[Items from a data source]
::::::::::

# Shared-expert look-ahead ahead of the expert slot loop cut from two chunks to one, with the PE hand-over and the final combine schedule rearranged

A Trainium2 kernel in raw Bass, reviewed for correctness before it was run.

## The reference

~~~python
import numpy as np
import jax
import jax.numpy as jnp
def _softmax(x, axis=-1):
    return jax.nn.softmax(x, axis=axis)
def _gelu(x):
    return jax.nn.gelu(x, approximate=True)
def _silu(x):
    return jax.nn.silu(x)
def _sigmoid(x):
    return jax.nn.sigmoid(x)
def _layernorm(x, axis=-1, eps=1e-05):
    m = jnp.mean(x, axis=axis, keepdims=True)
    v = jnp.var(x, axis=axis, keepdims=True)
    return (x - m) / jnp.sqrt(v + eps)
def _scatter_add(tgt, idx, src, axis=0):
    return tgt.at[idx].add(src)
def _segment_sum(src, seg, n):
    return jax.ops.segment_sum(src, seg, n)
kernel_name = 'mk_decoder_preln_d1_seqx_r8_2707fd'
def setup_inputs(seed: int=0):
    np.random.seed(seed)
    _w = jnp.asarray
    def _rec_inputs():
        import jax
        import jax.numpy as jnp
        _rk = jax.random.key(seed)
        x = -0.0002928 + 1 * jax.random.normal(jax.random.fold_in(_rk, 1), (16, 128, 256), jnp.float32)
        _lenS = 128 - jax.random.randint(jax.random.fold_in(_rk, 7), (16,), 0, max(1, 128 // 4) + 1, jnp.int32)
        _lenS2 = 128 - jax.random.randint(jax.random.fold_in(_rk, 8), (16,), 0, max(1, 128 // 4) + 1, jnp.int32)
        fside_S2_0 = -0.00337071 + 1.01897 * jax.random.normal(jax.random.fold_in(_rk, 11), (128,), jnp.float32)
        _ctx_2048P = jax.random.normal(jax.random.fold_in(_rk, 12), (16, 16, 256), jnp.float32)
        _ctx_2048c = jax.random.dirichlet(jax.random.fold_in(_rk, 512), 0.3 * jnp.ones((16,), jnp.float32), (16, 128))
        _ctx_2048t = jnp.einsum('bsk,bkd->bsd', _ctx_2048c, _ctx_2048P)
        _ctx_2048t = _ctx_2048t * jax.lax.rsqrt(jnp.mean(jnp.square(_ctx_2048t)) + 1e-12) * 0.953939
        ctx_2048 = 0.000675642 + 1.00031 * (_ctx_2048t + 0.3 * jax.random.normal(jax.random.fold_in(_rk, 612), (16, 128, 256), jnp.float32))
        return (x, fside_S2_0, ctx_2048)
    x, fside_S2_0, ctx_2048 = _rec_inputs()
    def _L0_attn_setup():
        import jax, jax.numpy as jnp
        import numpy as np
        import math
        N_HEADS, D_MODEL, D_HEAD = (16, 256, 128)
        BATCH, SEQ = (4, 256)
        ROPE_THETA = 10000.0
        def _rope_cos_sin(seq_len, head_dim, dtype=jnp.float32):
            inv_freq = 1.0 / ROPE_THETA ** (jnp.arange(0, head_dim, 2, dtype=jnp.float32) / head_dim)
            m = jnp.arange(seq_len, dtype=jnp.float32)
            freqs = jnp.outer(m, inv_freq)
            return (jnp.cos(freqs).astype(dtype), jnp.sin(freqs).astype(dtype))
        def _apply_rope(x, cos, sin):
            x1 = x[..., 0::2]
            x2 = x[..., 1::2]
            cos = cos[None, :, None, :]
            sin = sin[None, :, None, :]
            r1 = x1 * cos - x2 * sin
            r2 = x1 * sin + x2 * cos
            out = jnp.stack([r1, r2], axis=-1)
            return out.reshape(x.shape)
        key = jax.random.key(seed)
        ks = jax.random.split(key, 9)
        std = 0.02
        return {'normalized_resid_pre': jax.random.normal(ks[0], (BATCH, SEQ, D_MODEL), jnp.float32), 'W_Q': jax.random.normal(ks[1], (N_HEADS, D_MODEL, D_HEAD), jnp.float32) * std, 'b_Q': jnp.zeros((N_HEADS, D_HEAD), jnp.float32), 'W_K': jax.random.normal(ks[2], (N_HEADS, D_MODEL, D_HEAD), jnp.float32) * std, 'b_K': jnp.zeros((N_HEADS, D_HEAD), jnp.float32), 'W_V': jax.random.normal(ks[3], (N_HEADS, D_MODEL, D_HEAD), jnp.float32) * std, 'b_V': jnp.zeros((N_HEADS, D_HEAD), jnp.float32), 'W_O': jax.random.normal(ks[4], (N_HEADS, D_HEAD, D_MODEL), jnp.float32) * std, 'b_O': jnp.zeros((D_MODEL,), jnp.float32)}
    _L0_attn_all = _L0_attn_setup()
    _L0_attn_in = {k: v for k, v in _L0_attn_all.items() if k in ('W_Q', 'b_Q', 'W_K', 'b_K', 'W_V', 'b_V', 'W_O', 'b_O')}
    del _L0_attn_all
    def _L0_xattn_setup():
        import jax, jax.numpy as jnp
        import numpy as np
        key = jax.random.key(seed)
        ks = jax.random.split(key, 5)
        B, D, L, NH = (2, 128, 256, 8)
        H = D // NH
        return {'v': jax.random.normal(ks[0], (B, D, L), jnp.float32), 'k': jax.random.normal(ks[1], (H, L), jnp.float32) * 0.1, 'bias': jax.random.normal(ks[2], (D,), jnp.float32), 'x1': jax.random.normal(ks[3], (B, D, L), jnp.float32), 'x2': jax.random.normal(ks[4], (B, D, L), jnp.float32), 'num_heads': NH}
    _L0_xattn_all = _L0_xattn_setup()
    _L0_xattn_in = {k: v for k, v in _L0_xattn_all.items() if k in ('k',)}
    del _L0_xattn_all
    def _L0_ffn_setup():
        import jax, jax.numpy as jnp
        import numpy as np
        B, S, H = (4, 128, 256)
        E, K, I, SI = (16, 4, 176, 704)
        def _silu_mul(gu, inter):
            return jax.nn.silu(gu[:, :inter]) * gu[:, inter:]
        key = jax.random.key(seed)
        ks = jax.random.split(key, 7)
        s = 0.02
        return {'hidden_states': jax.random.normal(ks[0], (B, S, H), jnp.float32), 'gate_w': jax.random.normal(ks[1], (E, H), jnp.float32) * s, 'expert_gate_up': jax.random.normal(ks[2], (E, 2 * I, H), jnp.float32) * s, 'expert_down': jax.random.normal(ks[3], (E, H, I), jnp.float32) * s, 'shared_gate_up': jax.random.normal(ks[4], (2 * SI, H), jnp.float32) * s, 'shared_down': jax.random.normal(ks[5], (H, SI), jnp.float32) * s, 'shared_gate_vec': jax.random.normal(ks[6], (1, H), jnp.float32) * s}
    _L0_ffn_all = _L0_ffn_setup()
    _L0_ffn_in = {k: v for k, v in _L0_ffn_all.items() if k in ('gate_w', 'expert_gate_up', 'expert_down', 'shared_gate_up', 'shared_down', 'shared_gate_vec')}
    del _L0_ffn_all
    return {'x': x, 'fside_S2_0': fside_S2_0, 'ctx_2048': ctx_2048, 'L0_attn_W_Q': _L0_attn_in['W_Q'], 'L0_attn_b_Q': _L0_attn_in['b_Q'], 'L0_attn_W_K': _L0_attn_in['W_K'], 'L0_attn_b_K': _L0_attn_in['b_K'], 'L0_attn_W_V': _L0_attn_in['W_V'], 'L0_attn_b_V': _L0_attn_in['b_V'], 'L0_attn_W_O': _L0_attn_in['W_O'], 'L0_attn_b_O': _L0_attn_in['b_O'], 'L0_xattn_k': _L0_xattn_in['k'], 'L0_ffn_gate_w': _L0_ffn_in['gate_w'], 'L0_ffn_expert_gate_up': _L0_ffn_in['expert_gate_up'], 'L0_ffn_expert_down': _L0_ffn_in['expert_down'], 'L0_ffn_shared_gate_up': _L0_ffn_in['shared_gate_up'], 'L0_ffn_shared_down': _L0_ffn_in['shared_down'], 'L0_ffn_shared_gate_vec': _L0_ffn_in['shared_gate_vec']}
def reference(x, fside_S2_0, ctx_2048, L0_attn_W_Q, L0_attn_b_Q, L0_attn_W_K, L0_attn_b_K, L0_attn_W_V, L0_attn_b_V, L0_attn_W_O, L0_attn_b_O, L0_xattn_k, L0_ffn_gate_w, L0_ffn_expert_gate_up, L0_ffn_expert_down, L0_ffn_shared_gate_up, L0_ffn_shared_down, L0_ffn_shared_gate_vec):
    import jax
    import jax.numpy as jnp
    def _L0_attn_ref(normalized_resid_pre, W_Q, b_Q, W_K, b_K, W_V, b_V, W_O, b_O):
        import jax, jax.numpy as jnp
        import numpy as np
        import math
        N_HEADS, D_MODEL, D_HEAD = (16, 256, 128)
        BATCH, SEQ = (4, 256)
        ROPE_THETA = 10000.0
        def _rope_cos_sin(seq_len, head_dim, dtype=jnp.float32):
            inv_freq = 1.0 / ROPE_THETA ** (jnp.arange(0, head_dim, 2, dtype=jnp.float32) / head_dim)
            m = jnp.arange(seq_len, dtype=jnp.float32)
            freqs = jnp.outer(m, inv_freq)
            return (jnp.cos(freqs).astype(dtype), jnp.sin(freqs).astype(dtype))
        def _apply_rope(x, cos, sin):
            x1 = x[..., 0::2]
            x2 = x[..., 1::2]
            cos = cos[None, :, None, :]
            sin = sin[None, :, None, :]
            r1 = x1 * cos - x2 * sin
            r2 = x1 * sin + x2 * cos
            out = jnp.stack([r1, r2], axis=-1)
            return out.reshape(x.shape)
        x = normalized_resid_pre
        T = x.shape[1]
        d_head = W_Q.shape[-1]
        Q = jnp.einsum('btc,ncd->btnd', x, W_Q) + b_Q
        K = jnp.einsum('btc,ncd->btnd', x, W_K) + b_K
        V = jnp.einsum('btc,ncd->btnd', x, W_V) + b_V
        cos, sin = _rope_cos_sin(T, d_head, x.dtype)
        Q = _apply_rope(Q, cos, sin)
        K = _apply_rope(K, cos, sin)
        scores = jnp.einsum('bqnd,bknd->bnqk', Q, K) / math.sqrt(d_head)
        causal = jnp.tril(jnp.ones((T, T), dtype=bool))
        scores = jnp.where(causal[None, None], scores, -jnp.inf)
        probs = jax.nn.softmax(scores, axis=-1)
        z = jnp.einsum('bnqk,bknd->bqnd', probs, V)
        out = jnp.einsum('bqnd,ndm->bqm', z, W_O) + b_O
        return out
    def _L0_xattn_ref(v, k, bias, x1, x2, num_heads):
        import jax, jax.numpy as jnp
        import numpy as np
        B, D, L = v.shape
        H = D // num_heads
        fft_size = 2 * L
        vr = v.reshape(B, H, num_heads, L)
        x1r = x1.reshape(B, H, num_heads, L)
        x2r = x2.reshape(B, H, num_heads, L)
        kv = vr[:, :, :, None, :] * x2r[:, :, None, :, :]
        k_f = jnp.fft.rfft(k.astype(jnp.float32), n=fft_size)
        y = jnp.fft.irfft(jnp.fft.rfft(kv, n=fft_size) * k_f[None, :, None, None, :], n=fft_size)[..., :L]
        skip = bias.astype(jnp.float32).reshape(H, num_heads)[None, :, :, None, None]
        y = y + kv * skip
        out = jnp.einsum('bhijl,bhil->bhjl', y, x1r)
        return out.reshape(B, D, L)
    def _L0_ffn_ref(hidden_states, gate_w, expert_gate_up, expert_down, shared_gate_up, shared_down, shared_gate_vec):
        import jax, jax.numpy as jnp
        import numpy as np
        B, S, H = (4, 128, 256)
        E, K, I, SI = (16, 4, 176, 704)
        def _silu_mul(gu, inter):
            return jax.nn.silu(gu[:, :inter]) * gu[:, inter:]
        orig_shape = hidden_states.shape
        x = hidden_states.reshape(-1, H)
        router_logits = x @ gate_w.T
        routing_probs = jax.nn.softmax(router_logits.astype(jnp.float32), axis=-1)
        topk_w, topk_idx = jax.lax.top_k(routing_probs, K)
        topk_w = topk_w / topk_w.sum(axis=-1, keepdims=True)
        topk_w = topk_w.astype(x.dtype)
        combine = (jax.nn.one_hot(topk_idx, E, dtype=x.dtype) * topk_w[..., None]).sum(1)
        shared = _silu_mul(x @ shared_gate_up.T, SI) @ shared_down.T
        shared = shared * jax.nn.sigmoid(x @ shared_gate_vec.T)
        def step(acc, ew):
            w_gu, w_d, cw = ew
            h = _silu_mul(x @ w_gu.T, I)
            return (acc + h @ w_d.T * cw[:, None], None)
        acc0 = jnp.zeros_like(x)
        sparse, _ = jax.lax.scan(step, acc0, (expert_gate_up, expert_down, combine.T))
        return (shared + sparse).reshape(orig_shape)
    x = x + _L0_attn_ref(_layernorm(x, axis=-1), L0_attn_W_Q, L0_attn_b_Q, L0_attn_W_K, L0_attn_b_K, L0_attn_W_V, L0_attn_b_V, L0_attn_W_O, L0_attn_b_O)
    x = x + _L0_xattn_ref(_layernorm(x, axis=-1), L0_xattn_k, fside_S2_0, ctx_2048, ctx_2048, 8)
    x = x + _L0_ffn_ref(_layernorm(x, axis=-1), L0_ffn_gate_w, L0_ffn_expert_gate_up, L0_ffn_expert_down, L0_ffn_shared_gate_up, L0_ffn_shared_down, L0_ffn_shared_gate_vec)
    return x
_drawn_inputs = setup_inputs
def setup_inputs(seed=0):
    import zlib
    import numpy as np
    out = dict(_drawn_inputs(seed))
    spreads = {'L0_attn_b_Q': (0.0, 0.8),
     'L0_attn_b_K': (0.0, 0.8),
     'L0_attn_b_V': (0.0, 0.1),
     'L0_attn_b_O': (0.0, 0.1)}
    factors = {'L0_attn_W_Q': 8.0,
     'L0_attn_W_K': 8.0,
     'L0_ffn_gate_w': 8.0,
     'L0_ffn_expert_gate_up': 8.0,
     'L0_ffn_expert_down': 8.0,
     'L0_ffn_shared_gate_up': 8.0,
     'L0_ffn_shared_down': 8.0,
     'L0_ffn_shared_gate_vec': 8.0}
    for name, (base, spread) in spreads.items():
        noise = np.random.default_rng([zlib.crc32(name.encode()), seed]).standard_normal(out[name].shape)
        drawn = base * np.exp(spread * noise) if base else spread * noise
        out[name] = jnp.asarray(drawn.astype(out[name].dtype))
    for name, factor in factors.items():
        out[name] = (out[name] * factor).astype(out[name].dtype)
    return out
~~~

::::::::::

Look through the entries for the string "bqnd". Every line that has it belongs in the answer.

        scores = jnp.einsum('bqnd,bknd->bnqk', Q, K) / math.sqrt(d_head)
        z = jnp.einsum('bnqk,bknd->bqnd', probs, V)
        out = jnp.einsum('bqnd,ndm->bqm', z, W_O) + b_O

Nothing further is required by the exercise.